Problem to solve ::
Copy out the records below exactly as they appear.
····················
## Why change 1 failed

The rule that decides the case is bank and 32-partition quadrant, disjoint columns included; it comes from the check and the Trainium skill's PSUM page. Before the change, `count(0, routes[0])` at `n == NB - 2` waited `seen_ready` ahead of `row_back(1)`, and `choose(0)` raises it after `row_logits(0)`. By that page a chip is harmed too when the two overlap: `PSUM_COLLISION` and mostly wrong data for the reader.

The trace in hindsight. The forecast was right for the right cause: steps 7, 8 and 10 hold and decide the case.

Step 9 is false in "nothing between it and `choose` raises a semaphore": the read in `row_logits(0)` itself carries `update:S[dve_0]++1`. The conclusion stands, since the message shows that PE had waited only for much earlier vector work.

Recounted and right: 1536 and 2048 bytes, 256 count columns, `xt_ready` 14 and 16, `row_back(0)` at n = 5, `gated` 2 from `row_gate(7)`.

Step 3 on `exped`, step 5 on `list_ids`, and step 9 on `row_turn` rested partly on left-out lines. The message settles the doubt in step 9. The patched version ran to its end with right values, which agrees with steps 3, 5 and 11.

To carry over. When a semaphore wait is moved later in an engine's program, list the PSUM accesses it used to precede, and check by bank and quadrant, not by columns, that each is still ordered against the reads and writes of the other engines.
····················
Task result ::
## Why change 1 failed

The rule that decides the case is bank and 32-partition quadrant, disjoint columns included; it comes from the check and the Trainium skill's PSUM page. Before the change, `count(0, routes[0])` at `n == NB - 2` waited `seen_ready` ahead of `row_back(1)`, and `choose(0)` raises it after `row_logits(0)`. By that page a chip is harmed too when the two overlap: `PSUM_COLLISION` and mostly wrong data for the reader.

The trace in hindsight. The forecast was right for the right cause: steps 7, 8 and 10 hold and decide the case.

Step 9 is false in "nothing between it and `choose` raises a semaphore": the read in `row_logits(0)` itself carries `update:S[dve_0]++1`. The conclusion stands, since the message shows that PE had waited only for much earlier vector work.

Recounted and right: 1536 and 2048 bytes, 256 count columns, `xt_ready` 14 and 16, `row_back(0)` at n = 5, `gated` 2 from `row_gate(7)`.

Step 3 on `exped`, step 5 on `list_ids`, and step 9 on `row_turn` rested partly on left-out lines. The message settles the doubt in step 9. The patched version ran to its end with right values, which agrees with steps 3, 5 and 11.

To carry over. When a semaphore wait is moved later in an engine's program, list the PSUM accesses it used to precede, and check by bank and quadrant, not by columns, that each is still ordered against the reads and writes of the other engines.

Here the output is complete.